EXERCISE REQUIREMENTS: The lines needed are those below that contain the word "Internal"; copy each one.
+++ DATA SUPPLIED
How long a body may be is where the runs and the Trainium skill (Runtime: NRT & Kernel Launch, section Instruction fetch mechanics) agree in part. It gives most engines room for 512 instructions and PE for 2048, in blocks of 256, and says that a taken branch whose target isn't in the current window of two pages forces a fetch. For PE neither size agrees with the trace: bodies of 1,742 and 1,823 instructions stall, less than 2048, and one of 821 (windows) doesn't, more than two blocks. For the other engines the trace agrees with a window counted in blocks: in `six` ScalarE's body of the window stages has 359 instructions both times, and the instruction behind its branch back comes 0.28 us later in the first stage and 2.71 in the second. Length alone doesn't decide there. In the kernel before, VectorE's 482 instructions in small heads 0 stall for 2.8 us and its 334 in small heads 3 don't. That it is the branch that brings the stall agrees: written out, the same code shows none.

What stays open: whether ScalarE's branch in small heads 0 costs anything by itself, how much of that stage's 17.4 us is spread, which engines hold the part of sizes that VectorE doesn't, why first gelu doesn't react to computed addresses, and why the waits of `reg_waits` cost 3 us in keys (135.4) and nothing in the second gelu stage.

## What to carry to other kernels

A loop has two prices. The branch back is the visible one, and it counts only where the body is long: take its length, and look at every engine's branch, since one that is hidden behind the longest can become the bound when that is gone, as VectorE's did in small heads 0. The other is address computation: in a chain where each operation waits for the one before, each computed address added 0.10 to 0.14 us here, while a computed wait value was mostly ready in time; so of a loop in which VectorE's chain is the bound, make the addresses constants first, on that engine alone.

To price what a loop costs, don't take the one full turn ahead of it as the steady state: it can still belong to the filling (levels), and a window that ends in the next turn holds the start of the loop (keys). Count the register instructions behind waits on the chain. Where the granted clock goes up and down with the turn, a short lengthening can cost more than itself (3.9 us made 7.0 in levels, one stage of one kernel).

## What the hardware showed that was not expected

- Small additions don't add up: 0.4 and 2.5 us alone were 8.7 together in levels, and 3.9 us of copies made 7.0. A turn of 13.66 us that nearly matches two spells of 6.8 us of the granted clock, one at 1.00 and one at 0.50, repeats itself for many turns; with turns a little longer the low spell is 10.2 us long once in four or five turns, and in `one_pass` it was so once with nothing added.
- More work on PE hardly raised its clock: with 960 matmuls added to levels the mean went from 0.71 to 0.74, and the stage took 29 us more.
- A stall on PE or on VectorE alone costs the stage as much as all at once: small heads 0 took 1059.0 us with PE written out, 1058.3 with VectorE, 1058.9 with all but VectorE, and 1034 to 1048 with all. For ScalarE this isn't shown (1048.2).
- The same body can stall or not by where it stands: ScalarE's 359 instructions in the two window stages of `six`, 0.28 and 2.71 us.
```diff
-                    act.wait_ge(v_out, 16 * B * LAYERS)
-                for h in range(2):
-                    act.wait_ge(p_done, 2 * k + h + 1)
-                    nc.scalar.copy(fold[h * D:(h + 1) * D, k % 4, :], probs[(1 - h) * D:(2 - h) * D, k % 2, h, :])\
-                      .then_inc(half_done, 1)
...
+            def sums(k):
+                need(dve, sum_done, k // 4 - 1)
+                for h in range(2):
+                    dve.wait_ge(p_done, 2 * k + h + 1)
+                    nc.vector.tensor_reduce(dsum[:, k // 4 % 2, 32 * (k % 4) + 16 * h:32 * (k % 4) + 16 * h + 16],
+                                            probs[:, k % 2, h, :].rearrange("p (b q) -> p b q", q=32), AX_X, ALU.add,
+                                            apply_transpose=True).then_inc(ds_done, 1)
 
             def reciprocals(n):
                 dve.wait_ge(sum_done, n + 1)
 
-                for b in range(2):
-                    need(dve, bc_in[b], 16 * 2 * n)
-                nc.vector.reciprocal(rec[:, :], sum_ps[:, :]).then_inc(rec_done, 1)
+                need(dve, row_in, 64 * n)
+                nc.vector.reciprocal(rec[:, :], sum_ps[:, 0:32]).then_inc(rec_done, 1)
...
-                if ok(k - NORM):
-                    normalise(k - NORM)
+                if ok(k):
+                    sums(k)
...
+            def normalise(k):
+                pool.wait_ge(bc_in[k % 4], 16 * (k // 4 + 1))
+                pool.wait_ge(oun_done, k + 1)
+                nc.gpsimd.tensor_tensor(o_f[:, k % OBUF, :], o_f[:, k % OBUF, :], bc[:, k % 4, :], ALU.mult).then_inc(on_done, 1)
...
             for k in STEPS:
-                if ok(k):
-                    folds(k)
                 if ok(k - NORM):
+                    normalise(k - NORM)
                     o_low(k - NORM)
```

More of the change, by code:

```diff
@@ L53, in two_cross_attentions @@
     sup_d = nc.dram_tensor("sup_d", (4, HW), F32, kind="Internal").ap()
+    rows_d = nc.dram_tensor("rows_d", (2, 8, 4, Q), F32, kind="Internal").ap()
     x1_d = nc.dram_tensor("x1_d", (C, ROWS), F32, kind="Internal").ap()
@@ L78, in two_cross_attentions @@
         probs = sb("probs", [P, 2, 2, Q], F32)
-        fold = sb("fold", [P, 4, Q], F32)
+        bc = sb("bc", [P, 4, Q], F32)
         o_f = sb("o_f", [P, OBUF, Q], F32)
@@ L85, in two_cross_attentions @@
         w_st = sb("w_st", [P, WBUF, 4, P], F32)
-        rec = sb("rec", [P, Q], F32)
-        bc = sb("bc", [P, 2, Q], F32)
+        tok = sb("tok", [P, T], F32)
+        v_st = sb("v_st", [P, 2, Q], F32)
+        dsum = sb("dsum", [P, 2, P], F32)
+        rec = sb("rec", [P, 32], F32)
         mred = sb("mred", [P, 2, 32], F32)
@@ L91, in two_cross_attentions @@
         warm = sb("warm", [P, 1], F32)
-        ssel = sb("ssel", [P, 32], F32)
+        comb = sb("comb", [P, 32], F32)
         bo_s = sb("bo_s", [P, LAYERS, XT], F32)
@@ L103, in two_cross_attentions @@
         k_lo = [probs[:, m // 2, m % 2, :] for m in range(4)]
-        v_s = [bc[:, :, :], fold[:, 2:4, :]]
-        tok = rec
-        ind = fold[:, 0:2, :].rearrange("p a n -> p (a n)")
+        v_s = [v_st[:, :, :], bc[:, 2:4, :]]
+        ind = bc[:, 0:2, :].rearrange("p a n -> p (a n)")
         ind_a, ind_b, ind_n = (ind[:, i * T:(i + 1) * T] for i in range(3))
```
++++++
+++ DATA SUPPLIED
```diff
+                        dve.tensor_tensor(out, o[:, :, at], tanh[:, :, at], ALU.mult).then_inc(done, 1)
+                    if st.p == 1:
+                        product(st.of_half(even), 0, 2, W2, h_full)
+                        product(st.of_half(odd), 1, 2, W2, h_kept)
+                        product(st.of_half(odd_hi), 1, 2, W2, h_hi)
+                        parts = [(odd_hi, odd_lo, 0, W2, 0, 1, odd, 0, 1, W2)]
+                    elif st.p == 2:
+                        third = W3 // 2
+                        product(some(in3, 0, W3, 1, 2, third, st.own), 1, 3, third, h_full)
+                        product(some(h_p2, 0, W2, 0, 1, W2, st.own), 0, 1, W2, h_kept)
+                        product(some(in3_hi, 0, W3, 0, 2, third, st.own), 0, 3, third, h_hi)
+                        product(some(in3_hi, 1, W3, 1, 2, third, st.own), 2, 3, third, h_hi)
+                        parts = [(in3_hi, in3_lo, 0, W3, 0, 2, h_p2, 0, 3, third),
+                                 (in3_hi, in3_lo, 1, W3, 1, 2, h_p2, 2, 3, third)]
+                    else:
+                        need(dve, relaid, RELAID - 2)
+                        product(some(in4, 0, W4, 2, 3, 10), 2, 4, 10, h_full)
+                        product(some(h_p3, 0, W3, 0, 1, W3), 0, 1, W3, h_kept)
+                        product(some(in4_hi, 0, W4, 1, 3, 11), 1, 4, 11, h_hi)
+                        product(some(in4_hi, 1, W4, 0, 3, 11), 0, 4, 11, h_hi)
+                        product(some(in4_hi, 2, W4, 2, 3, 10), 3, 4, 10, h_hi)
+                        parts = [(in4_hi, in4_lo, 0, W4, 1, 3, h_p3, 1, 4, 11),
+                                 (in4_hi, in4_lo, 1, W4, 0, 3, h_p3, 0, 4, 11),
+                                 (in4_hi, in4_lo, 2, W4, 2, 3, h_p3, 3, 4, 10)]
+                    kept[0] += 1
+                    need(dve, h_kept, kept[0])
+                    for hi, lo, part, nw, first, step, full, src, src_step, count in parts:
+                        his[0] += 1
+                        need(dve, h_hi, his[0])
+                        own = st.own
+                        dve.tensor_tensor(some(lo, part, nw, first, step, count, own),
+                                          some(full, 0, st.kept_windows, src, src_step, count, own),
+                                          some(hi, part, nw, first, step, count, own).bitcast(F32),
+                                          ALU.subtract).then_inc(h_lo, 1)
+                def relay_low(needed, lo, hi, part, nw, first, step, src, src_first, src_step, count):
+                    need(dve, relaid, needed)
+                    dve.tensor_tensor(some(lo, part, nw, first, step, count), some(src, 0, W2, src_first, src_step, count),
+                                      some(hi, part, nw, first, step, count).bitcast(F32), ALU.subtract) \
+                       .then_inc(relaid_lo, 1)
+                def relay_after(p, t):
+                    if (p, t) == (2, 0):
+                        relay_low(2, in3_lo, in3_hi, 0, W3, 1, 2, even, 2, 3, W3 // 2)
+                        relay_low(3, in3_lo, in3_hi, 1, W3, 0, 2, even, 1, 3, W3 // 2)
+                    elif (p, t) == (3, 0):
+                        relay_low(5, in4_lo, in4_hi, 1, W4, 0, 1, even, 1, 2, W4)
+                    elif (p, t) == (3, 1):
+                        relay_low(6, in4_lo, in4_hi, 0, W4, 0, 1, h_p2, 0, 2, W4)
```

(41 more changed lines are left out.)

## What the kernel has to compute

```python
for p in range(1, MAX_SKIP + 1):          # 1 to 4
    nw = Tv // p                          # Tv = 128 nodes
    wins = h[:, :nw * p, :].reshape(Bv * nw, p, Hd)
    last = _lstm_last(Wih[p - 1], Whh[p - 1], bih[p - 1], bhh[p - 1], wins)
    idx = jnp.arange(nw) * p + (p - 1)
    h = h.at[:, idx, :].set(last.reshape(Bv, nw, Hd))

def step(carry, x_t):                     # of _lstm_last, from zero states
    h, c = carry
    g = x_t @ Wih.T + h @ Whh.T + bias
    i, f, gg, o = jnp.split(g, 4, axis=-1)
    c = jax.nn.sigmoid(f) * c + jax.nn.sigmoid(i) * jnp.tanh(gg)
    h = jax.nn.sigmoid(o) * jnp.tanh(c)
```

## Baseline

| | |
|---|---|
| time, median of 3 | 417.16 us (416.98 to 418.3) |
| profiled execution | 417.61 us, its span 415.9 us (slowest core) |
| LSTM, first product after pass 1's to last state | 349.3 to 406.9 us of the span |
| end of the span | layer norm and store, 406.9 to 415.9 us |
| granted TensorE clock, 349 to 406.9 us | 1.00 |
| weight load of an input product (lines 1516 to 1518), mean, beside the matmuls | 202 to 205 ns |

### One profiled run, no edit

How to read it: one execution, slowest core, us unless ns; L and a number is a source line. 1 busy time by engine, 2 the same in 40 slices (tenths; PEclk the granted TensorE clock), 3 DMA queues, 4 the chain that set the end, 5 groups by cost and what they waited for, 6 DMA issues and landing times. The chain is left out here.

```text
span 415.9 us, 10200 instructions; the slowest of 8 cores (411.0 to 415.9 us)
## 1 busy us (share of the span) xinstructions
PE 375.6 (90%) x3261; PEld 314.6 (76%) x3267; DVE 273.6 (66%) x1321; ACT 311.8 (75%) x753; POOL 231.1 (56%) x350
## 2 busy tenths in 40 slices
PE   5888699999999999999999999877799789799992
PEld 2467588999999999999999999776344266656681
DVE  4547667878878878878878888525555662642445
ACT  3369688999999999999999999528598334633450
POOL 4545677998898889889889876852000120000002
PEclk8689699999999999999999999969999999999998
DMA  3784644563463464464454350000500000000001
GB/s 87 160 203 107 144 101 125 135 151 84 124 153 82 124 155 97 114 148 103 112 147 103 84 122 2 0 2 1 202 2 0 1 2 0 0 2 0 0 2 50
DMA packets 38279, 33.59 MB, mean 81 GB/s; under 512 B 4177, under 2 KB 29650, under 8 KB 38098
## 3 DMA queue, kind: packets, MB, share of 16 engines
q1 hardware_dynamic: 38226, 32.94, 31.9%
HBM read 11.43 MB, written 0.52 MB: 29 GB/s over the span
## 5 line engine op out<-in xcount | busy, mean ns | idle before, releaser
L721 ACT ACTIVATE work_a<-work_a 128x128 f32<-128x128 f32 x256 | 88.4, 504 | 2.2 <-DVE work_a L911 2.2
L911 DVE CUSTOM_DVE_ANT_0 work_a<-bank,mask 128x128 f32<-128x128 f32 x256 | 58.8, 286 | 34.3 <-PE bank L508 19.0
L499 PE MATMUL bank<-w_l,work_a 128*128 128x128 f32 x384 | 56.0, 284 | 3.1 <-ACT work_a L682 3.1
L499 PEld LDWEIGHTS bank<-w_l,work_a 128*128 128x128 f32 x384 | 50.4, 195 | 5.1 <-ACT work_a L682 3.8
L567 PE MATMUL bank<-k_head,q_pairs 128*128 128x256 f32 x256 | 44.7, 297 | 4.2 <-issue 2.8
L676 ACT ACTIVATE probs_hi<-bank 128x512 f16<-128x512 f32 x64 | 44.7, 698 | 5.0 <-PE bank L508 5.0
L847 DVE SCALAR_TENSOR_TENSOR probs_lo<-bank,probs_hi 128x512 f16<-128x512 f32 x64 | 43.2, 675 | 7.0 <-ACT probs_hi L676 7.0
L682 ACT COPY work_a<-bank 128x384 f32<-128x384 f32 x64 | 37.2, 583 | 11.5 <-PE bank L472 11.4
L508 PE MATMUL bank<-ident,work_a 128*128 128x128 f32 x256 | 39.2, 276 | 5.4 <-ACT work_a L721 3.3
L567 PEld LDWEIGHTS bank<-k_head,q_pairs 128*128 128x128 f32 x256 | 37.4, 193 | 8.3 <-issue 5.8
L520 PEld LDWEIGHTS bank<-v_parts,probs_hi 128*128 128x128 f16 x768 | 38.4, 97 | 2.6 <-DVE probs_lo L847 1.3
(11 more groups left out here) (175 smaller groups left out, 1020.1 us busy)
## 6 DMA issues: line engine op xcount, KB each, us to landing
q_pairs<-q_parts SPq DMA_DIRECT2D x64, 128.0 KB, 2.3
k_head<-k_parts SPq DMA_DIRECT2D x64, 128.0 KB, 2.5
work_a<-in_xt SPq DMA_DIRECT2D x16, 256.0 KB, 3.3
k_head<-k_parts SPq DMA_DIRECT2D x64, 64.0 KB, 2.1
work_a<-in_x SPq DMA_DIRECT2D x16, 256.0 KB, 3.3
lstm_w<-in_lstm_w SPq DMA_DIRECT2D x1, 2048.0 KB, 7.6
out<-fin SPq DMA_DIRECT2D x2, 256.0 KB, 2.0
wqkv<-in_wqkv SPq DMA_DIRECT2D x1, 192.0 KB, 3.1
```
++++++
+++ DATA SUPPLIED
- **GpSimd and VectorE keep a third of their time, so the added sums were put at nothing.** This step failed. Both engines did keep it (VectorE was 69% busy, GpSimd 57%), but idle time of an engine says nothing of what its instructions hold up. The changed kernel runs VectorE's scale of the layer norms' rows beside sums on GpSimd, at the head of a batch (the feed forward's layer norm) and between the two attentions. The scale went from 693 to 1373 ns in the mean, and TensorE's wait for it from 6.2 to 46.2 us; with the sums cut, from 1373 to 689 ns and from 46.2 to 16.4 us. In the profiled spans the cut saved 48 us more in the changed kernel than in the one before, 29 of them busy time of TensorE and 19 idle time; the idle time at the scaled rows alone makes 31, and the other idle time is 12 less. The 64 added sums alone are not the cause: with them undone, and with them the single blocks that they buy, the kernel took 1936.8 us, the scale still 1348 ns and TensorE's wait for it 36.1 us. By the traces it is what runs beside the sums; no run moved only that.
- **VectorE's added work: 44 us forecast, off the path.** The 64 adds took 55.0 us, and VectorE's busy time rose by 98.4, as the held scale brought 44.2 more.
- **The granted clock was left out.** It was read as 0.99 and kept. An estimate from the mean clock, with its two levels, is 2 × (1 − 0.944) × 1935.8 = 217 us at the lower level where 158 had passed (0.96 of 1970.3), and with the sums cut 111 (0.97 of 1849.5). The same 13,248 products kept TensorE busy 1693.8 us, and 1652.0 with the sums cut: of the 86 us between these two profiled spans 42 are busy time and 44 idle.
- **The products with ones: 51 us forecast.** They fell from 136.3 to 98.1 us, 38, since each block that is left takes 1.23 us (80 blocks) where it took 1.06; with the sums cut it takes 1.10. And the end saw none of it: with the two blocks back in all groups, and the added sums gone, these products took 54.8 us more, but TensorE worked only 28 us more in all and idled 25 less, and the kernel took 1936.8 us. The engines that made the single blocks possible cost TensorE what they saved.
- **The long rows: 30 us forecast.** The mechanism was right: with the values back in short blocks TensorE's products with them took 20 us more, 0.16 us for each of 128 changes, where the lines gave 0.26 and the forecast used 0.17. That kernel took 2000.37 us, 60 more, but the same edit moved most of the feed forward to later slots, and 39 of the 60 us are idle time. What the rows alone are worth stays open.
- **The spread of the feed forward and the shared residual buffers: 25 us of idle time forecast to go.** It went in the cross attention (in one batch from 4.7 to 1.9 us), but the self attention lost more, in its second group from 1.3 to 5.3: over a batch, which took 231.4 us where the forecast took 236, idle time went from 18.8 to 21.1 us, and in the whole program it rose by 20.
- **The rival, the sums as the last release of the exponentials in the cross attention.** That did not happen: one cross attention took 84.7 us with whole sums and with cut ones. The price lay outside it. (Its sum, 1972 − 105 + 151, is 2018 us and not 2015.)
++++++
RESULT FOR THIS TASK:
     sup_d = nc.dram_tensor("sup_d", (4, HW), F32, kind="Internal").ap()
+    rows_d = nc.dram_tensor("rows_d", (2, 8, 4, Q), F32, kind="Internal").ap()
     x1_d = nc.dram_tensor("x1_d", (C, ROWS), F32, kind="Internal").ap()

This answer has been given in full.